Plans are required to submit their first GCPCA by December 31, 2023, attesting that the plan has been and continues to be compliant with ERISA § 724’s gag clause prohibition since December 27, 2020, the date Congress passed the 2021 Consolidated Appropriations Act. The Departments have even set up a user-friendly web portal to facilitate submission.

Why are some plan administrators hesitant to attest?

Critically, the phrasing of the gag clause prohibition places the responsibility to avoid gag clauses on the plan, rather than the service provider; furthermore, with so few health care service provider options available, plans often have little bargaining power in negotiating gag clauses out of their agreements with service providers and, with the onus resting on plans, service providers lack incentive to remove gag clauses from their standard contractual language. Plan administrators, then, are left with two unpalatable options if their agreement with a service provider does appear to contain a gag clause: Either refuse to submit the GCPCA, leaving the plan at the mercy of ERISA’s sanctions and penalties; or submit a false attestation of compliance.

Where do we go from here?

Some small relief has come in recent months. The Departments have noted in several “FAQ” publications that service providers may submit the GCPCA on a plan’s behalf, taking some of the teeth out of the catch-22 discussed above. Additionally, on December 11, 2023, the United States House of Representatives passed the “Lower Costs, More Transparency” Act (the “Act”). In part, the Act would allow a group health plan that is unable to obtain the information or data needed to submit the GCPCA from its service provider(s) to instead submit a written statement detailing: (1) the plan’s inability to obtain the required information, (2) the efforts the plan took in attempting to obtain the required information, and (3) a description of the service provider(s)’ response to the inquiry, if any. Its introduction shows a willingness on Congress’s part to address group health plans’ concerns and provide a potential “middle road” for plan administrators. Despite these efforts, some service providers have already refused to submit the GCPCA on a plan’s behalf, and the Act must still go through both the Senate and the President, meaning it is exceptionally unlikely that the written statement option will be available to plan administrators prior to the December 31, 2023 GCPCA due date. Without relief options, many plans will be forced to choose between a rock and a hard place this year.

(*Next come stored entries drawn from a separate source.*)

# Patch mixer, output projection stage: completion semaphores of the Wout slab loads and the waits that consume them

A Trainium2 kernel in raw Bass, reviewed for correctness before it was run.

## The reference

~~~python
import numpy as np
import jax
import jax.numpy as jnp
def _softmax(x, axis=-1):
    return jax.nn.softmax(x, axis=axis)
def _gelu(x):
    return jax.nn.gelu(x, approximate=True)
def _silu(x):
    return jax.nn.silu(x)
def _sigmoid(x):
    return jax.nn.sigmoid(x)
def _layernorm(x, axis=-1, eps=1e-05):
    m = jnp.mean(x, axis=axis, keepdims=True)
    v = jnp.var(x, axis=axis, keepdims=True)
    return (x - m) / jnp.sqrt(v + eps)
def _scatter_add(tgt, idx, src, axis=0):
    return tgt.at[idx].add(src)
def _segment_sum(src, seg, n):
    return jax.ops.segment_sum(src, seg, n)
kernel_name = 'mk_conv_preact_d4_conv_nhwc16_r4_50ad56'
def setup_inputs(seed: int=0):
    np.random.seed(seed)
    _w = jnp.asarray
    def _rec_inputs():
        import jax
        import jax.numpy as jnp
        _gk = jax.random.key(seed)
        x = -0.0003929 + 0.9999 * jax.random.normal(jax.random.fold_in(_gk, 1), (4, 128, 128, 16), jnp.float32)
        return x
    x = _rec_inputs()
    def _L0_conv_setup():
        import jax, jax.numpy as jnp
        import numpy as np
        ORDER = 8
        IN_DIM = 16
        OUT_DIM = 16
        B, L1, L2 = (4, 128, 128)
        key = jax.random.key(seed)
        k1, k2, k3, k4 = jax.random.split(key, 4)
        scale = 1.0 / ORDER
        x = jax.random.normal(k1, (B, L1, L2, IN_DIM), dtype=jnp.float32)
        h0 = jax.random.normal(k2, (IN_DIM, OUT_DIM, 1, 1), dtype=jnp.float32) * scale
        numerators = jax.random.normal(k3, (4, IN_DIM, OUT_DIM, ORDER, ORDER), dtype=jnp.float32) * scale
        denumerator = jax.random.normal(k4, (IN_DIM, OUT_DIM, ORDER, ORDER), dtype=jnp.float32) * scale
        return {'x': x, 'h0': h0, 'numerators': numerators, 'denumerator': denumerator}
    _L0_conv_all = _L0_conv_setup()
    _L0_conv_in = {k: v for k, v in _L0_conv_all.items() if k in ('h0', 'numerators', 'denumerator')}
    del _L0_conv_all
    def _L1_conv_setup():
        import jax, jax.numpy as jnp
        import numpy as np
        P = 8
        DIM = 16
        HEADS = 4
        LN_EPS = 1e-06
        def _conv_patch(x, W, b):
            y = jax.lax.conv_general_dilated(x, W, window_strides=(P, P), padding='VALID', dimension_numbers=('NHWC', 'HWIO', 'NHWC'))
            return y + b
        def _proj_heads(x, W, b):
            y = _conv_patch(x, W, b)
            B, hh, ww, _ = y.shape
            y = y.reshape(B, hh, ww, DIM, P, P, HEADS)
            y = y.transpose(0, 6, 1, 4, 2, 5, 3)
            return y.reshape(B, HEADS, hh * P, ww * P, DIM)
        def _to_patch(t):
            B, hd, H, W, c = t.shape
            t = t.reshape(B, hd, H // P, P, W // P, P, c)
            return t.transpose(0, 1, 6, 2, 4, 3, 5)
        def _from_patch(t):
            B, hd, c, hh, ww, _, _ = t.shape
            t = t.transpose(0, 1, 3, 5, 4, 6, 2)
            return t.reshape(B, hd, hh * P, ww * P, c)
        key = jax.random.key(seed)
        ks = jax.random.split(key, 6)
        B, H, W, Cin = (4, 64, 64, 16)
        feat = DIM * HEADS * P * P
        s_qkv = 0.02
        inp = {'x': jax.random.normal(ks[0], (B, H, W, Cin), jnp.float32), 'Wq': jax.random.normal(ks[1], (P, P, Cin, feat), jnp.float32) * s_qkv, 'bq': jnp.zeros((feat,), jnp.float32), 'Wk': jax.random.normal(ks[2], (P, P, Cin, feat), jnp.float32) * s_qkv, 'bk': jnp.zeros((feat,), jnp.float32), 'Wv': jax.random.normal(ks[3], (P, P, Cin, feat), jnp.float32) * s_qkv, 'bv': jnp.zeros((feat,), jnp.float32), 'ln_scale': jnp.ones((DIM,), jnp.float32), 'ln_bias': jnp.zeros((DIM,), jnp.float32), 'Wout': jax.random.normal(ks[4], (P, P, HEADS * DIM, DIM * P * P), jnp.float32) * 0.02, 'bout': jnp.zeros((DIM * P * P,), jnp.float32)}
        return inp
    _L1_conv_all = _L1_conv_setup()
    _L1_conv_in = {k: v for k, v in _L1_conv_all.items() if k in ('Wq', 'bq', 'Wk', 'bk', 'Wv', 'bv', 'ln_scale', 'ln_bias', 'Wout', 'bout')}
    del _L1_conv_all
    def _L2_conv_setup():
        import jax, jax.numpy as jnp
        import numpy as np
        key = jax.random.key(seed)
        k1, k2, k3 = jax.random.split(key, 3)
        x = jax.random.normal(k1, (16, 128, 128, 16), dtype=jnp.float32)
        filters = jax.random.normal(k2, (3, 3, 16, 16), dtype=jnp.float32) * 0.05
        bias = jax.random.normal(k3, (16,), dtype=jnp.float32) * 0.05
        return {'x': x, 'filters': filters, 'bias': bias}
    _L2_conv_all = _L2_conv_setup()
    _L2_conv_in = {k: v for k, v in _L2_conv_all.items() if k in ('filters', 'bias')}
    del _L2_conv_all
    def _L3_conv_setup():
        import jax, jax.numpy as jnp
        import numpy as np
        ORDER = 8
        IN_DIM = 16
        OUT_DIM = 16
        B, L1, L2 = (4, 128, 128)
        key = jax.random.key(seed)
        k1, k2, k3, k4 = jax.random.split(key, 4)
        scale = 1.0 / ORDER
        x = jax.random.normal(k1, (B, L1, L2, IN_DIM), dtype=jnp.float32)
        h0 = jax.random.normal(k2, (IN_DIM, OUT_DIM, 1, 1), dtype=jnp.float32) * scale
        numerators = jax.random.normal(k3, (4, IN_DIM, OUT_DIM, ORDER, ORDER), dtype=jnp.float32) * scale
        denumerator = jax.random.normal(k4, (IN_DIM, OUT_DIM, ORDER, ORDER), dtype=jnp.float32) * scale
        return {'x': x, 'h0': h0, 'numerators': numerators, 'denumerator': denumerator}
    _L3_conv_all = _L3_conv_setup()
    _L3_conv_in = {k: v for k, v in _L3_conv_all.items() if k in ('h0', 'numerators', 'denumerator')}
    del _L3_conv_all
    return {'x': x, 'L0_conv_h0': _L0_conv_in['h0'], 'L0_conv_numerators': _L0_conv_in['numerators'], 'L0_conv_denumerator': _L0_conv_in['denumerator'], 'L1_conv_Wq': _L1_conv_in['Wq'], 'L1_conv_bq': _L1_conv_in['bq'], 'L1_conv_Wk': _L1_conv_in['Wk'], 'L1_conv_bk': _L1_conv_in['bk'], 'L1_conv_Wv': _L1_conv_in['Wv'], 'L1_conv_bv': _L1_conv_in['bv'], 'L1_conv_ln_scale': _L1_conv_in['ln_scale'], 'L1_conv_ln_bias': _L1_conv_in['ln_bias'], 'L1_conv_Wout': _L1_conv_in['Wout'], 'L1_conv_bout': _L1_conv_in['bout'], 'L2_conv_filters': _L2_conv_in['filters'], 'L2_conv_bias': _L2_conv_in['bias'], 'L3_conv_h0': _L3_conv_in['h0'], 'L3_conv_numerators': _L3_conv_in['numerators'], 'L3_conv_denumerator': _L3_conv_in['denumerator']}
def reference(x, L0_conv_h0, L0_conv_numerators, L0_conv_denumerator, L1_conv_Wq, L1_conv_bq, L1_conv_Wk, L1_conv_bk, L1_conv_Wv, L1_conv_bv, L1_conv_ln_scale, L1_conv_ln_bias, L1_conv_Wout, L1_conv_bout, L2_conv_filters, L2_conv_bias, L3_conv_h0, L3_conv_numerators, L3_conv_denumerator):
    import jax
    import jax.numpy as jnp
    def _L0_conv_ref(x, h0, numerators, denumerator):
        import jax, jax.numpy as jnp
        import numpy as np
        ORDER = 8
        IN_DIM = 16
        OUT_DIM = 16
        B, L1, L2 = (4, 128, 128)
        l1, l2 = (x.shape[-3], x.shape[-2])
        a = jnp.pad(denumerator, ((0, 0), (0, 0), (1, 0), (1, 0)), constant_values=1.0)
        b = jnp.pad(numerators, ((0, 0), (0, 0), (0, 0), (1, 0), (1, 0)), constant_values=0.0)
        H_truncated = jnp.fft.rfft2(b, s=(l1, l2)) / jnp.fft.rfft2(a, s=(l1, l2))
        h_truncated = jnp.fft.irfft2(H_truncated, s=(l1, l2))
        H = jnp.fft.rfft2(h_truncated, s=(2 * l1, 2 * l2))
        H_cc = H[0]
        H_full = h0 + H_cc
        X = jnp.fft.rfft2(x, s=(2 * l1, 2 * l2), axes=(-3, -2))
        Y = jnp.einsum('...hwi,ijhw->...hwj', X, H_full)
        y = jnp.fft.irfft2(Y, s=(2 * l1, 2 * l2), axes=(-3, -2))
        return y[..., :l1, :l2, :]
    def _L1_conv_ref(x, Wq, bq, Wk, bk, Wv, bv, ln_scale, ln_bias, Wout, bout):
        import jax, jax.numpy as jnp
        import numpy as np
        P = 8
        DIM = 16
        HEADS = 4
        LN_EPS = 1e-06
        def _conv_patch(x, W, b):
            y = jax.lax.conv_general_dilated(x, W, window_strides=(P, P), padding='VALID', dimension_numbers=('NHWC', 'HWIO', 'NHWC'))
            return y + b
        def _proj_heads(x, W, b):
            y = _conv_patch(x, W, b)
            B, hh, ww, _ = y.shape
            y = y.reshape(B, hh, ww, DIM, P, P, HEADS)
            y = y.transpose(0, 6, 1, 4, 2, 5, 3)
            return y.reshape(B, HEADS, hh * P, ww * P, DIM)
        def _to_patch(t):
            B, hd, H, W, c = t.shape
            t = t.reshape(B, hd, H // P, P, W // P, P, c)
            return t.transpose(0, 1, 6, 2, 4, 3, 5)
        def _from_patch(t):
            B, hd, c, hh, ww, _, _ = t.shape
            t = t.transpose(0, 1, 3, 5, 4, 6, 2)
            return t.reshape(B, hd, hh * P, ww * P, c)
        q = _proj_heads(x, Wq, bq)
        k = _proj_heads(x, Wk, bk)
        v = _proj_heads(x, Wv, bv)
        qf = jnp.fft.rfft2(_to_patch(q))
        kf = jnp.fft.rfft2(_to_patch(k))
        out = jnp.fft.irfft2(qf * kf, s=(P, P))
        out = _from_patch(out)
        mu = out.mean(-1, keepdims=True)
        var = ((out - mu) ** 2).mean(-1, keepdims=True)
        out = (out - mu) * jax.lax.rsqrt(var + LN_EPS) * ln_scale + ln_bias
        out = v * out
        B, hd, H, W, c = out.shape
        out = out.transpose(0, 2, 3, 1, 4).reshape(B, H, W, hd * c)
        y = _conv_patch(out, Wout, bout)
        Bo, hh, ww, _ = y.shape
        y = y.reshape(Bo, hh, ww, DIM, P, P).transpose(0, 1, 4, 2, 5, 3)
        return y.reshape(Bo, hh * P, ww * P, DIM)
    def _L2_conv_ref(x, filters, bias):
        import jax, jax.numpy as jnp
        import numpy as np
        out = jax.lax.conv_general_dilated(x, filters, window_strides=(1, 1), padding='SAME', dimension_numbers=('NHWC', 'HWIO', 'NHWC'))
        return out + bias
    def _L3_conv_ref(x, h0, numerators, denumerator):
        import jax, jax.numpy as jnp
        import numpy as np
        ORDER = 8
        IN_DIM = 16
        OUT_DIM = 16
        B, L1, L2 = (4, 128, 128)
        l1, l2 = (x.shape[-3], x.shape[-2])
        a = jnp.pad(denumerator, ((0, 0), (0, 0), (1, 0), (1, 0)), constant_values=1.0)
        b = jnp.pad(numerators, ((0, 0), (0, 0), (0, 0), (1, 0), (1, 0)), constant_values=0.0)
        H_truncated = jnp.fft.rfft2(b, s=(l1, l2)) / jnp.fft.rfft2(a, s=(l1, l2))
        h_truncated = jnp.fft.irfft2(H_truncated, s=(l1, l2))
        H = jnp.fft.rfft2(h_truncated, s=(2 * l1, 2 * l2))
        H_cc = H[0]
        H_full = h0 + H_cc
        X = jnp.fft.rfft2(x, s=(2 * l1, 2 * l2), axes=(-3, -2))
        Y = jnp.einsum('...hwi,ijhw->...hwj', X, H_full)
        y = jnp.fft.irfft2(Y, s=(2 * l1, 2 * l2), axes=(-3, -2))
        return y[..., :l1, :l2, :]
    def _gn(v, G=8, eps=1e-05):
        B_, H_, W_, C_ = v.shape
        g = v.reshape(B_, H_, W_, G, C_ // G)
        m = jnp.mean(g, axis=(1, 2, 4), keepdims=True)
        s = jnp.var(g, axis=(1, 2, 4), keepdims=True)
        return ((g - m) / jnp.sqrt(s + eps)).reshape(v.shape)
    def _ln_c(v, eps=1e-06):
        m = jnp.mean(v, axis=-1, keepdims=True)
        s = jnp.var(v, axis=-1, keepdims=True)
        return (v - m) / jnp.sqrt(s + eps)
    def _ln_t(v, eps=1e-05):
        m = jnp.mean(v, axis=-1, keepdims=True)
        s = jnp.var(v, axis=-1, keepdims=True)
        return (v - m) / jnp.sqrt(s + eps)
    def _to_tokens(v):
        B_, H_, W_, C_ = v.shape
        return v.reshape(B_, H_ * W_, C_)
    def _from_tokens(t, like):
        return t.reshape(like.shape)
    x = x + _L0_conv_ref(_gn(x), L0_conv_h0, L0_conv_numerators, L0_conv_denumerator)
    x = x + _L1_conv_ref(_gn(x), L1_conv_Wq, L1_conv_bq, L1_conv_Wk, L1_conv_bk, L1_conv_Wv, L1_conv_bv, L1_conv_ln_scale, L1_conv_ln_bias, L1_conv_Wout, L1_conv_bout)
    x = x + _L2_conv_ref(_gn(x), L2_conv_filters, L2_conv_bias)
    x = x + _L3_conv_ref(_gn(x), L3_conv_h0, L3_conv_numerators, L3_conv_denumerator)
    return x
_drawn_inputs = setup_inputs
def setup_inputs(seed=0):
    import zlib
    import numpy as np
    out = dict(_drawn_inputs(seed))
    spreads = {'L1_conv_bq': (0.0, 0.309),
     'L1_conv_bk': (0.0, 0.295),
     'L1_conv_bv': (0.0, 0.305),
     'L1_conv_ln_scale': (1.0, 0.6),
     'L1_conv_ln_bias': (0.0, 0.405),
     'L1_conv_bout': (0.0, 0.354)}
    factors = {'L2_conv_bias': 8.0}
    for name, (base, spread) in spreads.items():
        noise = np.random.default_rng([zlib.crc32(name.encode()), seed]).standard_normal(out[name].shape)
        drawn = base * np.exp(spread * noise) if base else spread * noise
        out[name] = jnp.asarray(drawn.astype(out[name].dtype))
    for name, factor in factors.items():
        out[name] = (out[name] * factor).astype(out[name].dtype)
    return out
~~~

Multiemployer benefit plans (and their legal teams) will have to wait to see the fallout from the GCPCA as 2024 arrives.


See § 201 of the Consolidated Appropriations Act, 2021, alternately encoded at 42 U.S.C. § 300gg-119.
See U.S. Centers for Medicare and Medicaid Services overview, available at: https://www.cms.gov/marketplace/about/oversight/other-insurance-protections/gag-clause-prohibition-compliance-attestation.
42 U.S.C. § 300gg-119(a)(1).
See Q6 of the 57th Set of FAQ on the Affordable Care Act and Consolidated Appropriations Act, 2021, available at: https://www.cms.gov/files/document/aca-part-57.pdf.
Available at: https://hios.cms.gov/HIOS-GCPCA-UI, and viewable after entering login credentials.
The online GCPCA form also does not allow a plan to “tell on itself,” so to speak. The submission user manual, available at https://www.cms.gov/files/document/hios-gcpca-usermanual-03_00_00_112023.pdf, shows on pages 30-33 that submission of the GCPCA reflects a sworn statement of compliance with ERISA § 724, with no obvious means for the attester to inform the Departments of any noncompliance on the plan’s part.
See, for example, Q9 of the 57th Set of FAQ on the Affordable Care Act and Consolidated Appropriations Act, 2021, linked above.